What’s going on here is a phenomenon we’ve noted in the past with respect to Trump: social-acceptability bias. We’d reckon it probably is untrue that, in York’s words, “so many politically active Republicans don’t know even one Trump supporter.”
We’re not questioning the accuracy of York’s reporting or the sincerity of his sources, but rather suggesting that they don’t know that they know Trump supporters, because the Trump supporters they know are averse to the social disapprobation they would provoke by admitting it. You would expect this psychological effect to be especially strong among Republican regulars in interactions with local Republican officials, since the former would be inclined to respect the latter’s (to be sure rather modest) authority.
Social-acceptability bias, or peer pressure as it’s more commonly known, can influence preferences and behavior in ways other than discouraging honesty about one’s views. If people you respect convince you that Trump is unacceptable, that may be sufficient to dissuade you from ever considering a vote for him. McLaughlin hopes that’s what will happen with Republican regulars:
The need to court Republican Regulars is why the battle over what Trump represents remains so important. For most of these types of voters, Trump right now is not acceptable, mainly for reasons of temperament and consistency—but if they see the party establishment falling in line behind him, and if they see influential voices on Fox News and in the Wall Street Journal and other widely-circulated sources treating Trump as a legitimate option, a chunk of them will resign themselves to the idea that this guy is on our side and has the best chance of beating Hillary and doing the things people elect Republicans to do. . . .
That’s exactly why it’s so important for publications like National Review to do things like an “Against Trump” issue to force a conversation on the issue that will seep out past NR’s regular readership, and why pulverizing Trump with negative ads will still need to be done sooner or later, and why members of the GOP establishment and Fox News pundits (whether out of hatred for Ted Cruz or just a reflexive urge to get in line behind whoever seems to be winning at a particular moment) are playing with fire by signalling in any way that Trump is someone they can live with.

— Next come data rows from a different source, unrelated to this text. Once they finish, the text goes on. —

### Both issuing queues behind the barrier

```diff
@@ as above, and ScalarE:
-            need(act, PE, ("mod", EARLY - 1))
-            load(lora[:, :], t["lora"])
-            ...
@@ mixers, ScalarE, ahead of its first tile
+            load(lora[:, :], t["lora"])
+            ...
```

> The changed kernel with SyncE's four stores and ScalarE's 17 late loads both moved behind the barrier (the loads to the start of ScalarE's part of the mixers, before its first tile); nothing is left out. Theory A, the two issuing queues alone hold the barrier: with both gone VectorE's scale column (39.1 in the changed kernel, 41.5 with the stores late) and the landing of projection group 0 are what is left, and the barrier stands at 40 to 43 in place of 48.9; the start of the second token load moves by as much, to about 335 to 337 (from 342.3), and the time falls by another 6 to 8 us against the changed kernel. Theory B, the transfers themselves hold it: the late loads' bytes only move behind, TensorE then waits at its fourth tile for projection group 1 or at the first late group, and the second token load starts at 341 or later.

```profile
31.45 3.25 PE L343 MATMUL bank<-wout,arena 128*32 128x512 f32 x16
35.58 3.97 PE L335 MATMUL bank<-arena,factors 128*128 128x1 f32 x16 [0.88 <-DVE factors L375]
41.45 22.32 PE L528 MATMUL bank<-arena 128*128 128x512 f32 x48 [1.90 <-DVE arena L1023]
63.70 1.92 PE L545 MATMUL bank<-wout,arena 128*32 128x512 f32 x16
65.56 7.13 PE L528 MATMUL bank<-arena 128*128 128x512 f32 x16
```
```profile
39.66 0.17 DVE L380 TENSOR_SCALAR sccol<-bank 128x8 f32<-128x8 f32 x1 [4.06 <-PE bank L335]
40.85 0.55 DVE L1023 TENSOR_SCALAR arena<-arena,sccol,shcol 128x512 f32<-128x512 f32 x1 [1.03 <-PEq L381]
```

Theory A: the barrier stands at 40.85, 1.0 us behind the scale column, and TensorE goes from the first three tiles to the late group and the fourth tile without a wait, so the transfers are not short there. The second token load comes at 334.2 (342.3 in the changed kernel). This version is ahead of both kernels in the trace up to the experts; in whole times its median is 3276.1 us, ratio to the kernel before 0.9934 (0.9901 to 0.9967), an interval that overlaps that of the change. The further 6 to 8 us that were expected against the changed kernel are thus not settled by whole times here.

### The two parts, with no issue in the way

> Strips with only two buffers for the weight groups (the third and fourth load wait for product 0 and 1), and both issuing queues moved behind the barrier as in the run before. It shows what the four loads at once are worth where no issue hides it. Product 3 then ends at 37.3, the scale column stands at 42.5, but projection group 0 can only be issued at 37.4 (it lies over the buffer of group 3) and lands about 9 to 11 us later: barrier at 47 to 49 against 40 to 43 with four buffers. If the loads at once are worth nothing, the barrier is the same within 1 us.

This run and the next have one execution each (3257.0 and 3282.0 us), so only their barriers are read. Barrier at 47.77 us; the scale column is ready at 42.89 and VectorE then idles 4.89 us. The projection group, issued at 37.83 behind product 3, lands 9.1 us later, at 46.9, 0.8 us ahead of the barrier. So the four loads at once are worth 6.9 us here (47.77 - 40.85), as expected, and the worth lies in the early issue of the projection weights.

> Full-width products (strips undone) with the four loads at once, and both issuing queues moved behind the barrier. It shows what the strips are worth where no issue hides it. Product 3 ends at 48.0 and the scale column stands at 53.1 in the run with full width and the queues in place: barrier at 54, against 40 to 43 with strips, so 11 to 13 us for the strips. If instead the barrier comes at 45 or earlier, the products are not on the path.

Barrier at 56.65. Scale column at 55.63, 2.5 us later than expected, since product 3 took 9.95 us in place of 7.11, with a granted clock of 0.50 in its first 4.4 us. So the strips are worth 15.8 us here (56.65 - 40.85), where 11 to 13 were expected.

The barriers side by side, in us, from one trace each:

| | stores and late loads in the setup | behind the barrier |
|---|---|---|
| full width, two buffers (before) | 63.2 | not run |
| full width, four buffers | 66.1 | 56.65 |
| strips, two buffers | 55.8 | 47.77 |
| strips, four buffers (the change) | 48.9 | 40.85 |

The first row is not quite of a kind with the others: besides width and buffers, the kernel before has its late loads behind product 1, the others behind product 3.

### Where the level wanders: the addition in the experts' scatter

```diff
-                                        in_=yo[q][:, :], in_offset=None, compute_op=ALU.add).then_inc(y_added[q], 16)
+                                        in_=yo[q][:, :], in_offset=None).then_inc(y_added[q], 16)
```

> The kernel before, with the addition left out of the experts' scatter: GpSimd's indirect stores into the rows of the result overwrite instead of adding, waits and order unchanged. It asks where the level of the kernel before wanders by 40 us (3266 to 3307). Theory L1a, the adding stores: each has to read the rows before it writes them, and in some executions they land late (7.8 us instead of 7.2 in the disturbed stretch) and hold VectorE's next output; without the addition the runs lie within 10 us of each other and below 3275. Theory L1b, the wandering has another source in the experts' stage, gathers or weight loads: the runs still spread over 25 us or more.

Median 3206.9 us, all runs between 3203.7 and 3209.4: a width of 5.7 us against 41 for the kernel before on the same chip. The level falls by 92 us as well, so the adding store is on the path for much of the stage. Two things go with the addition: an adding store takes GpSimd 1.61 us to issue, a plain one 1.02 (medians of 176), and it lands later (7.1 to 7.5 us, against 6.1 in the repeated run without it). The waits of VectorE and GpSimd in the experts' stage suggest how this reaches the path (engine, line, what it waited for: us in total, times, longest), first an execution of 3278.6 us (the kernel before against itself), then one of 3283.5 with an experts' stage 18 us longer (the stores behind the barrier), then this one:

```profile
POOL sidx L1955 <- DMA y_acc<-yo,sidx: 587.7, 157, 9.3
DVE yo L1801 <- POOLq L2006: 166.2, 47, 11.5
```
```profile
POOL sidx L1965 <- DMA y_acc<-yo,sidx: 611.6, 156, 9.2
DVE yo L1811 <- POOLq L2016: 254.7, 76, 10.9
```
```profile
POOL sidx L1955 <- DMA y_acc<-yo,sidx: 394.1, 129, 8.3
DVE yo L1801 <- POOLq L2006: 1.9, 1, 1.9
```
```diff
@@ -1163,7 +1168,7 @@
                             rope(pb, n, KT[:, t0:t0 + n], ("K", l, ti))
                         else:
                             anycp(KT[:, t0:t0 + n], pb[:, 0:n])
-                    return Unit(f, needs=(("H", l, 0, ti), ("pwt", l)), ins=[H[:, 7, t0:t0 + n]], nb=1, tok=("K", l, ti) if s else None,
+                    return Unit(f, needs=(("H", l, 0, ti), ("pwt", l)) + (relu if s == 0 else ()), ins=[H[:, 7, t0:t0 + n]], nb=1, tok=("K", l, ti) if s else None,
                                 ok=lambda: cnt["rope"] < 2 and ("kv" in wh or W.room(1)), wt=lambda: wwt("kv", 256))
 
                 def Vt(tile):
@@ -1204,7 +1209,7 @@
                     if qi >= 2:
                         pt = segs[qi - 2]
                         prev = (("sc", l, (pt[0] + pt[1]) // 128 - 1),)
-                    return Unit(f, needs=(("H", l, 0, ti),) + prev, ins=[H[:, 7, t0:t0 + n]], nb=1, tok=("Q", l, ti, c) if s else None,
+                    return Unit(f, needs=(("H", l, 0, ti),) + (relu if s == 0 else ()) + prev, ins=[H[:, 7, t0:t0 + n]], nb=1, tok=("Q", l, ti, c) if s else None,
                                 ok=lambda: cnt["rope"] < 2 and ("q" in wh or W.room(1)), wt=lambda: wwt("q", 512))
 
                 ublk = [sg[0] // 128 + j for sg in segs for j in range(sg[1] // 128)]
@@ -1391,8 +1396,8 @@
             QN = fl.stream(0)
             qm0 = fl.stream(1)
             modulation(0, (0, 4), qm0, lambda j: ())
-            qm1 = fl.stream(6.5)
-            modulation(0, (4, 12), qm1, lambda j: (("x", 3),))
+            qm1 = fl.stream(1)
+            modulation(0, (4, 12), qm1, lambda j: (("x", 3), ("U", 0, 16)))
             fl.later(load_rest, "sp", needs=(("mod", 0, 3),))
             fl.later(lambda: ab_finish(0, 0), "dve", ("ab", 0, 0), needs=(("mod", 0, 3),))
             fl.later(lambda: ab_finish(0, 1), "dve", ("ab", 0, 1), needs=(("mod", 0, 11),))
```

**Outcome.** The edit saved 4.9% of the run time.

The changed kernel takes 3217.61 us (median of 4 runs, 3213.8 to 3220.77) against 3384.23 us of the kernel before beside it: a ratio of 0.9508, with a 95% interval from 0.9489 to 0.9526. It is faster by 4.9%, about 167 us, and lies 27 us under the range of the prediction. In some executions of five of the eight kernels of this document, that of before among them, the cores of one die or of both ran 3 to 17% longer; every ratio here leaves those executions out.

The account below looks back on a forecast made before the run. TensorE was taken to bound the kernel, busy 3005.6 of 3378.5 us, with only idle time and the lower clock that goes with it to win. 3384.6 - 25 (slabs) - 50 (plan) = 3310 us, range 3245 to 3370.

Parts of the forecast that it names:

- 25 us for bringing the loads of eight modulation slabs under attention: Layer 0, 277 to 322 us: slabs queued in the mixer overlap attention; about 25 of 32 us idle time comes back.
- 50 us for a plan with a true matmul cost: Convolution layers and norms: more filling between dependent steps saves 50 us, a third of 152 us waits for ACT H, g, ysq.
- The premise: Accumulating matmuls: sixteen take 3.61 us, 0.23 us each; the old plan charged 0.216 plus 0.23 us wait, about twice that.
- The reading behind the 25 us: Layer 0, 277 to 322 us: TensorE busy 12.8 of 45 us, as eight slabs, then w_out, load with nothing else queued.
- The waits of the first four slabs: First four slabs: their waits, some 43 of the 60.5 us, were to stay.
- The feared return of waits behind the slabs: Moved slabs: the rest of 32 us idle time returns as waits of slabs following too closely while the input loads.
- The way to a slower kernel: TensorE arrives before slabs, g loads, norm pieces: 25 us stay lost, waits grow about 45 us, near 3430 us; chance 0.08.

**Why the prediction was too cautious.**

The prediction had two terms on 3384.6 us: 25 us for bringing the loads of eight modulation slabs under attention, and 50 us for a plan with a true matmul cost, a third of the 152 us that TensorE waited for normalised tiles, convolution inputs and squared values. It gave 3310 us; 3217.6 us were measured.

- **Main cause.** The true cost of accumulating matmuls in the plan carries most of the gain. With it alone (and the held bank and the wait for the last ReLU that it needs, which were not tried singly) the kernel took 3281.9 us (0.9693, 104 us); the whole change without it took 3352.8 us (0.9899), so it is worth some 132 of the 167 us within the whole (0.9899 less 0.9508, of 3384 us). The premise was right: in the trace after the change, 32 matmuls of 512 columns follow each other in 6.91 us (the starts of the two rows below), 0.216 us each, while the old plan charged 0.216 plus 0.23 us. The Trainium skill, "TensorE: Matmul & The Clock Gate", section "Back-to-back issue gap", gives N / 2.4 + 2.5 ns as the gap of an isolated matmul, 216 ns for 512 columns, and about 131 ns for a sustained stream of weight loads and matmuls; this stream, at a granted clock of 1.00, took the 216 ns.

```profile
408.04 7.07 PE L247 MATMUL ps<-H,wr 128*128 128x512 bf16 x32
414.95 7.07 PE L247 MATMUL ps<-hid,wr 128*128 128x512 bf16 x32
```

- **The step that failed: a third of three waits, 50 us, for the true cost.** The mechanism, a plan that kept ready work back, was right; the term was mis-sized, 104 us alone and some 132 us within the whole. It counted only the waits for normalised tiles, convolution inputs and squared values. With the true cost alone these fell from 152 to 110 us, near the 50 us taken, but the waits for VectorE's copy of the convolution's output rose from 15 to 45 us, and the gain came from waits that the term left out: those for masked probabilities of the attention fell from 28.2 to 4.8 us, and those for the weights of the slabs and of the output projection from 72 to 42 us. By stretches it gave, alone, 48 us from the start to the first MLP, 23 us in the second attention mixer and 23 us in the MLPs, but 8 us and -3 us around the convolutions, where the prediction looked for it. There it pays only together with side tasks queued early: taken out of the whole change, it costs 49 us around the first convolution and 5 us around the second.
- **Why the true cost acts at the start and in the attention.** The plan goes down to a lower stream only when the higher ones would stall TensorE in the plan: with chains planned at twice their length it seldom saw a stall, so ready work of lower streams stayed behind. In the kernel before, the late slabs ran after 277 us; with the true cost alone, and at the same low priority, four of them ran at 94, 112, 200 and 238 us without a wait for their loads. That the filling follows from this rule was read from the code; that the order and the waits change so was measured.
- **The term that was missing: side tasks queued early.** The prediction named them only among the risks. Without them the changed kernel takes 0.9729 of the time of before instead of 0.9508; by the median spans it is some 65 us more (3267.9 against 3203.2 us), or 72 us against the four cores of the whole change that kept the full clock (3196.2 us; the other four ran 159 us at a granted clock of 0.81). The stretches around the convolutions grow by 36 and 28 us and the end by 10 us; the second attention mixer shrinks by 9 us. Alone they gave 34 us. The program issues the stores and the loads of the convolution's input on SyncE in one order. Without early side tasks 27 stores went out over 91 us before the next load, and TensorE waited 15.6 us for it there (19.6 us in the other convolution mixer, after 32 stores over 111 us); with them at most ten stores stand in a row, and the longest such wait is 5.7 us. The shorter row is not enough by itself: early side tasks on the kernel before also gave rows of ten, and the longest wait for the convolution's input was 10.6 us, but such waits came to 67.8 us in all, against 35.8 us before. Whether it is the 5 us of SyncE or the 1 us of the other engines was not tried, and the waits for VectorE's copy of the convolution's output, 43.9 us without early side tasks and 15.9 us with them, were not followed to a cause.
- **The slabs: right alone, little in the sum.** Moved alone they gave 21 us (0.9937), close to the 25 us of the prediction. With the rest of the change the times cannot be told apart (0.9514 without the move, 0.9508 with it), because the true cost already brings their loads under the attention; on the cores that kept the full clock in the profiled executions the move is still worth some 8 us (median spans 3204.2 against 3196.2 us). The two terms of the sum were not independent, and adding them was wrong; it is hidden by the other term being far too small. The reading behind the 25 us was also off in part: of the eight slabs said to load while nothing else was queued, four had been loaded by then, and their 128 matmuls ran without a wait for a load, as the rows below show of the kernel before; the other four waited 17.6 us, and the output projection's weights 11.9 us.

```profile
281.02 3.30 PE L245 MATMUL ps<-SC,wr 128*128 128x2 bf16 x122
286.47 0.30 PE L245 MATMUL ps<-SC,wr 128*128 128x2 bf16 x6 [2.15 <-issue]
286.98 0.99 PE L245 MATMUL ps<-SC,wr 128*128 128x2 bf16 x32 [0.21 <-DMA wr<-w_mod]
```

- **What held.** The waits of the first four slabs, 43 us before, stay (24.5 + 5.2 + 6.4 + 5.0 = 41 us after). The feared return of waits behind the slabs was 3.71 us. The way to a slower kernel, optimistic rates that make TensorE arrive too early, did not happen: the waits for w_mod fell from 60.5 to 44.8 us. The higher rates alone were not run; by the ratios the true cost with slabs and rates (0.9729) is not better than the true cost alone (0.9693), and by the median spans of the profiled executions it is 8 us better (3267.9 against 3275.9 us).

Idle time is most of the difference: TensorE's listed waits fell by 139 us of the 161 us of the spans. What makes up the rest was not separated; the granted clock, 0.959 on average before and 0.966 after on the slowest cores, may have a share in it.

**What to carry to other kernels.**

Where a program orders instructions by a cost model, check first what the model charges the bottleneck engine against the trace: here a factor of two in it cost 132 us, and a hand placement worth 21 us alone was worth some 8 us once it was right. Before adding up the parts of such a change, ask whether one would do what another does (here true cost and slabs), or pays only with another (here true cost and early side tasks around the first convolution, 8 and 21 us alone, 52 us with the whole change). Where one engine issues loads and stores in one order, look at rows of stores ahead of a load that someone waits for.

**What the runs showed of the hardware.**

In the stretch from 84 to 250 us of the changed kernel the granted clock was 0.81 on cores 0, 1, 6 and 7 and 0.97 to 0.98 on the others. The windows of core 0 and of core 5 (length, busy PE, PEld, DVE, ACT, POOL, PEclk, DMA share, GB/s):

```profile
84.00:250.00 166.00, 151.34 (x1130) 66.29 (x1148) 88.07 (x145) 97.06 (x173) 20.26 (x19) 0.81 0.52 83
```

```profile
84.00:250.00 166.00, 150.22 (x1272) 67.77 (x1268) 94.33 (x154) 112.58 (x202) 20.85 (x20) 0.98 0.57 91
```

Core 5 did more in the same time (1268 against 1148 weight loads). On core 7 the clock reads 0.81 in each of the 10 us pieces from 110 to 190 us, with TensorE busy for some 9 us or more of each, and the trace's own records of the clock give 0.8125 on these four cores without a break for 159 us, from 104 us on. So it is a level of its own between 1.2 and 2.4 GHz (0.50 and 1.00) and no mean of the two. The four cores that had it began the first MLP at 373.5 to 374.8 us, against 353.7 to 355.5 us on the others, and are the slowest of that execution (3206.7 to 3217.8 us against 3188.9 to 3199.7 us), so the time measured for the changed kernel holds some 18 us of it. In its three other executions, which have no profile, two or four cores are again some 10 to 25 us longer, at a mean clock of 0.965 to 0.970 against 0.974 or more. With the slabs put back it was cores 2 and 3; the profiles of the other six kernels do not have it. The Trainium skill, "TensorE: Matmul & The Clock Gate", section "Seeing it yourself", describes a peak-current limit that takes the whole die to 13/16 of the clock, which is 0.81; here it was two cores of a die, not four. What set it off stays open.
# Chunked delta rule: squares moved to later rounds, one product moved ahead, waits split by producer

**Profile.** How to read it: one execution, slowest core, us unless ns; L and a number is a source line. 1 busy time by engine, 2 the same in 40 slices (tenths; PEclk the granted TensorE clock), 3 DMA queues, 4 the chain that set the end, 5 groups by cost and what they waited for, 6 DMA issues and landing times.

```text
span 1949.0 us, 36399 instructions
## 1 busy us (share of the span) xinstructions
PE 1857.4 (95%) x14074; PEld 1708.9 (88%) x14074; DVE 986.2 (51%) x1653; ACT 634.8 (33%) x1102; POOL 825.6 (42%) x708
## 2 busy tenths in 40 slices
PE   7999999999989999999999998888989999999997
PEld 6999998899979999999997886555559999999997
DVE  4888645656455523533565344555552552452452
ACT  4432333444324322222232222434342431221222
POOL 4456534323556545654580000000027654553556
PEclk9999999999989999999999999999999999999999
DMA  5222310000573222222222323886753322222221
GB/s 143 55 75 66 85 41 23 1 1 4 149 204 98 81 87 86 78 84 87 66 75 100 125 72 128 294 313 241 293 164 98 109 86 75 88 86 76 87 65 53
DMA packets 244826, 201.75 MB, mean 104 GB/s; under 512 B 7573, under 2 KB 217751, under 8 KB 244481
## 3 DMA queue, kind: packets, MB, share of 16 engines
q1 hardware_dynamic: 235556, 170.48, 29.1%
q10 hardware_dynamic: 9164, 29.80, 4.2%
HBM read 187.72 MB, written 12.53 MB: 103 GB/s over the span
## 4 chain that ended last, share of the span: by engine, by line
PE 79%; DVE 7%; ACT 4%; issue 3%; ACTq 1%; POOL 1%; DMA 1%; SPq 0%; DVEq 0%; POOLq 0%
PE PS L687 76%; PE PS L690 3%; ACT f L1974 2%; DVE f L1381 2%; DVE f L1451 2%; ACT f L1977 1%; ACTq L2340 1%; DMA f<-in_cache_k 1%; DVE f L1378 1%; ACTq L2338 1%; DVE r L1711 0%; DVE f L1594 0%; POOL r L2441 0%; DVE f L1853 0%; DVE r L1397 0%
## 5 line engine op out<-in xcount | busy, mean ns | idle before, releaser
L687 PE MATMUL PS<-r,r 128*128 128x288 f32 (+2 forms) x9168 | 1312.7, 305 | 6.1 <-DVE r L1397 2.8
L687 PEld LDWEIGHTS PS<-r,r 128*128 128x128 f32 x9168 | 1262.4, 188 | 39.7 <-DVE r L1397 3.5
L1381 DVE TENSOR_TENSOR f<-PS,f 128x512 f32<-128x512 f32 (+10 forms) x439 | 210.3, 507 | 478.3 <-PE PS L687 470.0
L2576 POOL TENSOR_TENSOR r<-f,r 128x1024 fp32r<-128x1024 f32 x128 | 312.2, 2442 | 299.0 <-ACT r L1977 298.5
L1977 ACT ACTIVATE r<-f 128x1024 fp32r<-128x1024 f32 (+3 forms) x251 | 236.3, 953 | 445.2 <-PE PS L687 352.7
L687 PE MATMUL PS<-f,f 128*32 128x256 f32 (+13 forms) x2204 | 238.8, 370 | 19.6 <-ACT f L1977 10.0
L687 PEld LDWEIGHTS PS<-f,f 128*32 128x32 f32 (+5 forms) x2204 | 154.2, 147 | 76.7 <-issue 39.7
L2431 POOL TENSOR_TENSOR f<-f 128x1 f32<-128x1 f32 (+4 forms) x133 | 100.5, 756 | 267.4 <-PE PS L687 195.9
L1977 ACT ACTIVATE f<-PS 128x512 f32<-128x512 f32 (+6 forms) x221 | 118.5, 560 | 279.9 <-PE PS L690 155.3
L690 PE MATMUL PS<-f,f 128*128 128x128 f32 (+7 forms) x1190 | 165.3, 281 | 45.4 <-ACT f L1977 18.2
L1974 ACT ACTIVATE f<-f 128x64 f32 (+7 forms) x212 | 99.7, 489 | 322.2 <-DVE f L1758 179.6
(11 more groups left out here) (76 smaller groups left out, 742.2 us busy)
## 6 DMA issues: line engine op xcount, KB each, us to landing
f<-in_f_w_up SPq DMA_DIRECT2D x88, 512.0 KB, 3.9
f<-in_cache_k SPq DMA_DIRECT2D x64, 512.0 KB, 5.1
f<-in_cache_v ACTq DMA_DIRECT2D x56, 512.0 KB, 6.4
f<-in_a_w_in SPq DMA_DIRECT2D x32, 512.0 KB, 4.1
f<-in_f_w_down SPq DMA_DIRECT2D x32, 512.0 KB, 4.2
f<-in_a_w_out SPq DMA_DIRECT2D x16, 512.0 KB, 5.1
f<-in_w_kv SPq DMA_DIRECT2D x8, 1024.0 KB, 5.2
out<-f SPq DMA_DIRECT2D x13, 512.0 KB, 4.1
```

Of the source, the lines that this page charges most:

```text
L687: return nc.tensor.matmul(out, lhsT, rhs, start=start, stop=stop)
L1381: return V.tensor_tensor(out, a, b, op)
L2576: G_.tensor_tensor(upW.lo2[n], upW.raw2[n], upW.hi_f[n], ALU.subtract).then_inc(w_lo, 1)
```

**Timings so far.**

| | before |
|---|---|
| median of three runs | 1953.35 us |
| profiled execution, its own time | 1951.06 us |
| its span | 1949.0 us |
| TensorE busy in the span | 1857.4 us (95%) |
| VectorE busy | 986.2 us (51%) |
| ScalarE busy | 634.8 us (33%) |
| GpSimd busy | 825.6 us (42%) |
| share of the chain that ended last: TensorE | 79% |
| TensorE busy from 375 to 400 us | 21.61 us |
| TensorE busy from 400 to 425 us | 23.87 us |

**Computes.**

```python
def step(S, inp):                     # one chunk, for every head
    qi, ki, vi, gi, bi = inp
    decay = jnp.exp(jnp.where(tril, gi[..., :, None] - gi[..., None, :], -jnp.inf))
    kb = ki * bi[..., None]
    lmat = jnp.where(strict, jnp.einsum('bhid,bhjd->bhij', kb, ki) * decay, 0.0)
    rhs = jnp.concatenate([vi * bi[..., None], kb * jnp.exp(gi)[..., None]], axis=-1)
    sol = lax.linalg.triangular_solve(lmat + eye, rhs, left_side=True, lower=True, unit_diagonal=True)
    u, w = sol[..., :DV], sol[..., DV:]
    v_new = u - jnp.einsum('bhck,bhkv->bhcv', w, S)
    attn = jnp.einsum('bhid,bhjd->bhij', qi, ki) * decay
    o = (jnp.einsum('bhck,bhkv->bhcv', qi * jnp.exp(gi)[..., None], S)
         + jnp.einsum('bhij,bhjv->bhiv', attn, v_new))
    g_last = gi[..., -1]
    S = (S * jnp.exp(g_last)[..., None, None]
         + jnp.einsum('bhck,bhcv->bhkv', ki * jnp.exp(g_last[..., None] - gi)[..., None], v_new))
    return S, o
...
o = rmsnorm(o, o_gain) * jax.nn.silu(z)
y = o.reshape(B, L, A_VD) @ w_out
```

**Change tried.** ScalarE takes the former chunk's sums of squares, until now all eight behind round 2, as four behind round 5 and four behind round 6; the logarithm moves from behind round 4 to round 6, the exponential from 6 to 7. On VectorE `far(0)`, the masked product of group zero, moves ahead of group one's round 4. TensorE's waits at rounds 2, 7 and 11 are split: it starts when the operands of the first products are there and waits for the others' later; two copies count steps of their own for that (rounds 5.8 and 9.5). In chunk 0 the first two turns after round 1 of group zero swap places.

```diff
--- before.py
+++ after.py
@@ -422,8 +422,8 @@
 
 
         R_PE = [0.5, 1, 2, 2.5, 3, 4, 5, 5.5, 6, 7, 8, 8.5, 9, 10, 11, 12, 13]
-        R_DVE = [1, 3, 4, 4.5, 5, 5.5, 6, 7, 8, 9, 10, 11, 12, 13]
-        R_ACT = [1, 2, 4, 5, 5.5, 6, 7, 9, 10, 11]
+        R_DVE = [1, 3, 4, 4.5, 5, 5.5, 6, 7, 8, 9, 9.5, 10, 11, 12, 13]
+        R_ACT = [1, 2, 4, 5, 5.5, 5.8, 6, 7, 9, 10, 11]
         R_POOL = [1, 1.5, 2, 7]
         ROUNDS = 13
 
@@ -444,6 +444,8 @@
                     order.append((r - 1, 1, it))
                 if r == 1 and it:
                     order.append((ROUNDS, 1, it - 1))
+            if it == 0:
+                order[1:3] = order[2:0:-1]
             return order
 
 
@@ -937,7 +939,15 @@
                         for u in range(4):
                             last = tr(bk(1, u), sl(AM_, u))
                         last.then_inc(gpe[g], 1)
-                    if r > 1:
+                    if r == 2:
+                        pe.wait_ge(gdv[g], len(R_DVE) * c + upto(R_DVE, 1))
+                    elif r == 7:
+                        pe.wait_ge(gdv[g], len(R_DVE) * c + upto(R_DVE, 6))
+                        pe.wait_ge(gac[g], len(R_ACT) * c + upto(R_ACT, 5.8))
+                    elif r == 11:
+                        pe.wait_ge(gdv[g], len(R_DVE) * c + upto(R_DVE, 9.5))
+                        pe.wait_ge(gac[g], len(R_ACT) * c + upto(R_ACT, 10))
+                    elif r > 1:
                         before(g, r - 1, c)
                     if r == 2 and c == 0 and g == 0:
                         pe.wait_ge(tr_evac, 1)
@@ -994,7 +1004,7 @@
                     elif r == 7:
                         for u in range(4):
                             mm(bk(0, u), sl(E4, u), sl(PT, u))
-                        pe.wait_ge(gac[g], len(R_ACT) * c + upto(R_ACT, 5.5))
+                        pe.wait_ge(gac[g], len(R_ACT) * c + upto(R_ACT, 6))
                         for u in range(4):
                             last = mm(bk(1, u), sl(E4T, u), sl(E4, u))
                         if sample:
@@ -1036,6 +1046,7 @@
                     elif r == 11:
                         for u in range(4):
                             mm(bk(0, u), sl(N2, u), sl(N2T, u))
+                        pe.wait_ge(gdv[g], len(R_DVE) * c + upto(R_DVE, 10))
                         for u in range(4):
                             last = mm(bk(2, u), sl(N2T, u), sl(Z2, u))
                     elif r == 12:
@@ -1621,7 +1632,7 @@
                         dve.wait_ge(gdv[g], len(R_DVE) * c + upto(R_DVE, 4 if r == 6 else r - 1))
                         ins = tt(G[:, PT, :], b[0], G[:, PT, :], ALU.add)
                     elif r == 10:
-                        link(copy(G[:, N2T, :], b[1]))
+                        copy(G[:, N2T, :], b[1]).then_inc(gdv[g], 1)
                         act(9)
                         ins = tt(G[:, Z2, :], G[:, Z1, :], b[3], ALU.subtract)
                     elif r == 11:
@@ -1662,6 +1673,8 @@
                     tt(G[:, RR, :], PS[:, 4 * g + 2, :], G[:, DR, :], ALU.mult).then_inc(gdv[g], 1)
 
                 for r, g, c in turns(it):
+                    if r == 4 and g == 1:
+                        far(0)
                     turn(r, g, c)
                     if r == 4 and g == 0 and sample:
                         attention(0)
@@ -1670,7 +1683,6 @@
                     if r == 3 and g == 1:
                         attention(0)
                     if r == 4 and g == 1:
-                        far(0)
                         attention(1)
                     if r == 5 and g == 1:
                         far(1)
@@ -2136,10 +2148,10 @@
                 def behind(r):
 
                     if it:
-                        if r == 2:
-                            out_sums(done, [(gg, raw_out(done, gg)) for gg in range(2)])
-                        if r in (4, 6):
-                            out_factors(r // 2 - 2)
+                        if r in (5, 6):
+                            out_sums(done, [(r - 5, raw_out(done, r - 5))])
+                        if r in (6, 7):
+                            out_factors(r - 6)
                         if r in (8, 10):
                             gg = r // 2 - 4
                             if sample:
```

But McLaughlin will take little comfort in this new ABC/Washington Post poll result, highlighted by NJ Advance Media:
Almost two-thirds of Republican voters and GOP-leaning independents say they believe businessman Donald Trump will be their presidential nominee and more than 6 in 10 are satisfied with that choice, according to a poll released Tuesday.
Trump is the favorite candidate of 37% in the ABC poll—illustrating the fallacy of the Times’s characterization of anti-Trump voters as “the 68%.” Somebody who favors a candidate other than Trump is not necessarily inalterably opposed to Trump.
If social-acceptability bias is leading some observers to underestimate Trump’s support in New Hampshire, it could pose a serious threat to his chances in Iowa. There, voters meet in caucuses, which means they express their preferences in front of their neighbors. If Trump’s organization in Iowa falls short—and reports on its quality have been widely mixed—it’s not unimaginable that Trump could finish a distant second, or even third. Then again, that might set him up to emerge from New Hampshire as the comeback kid.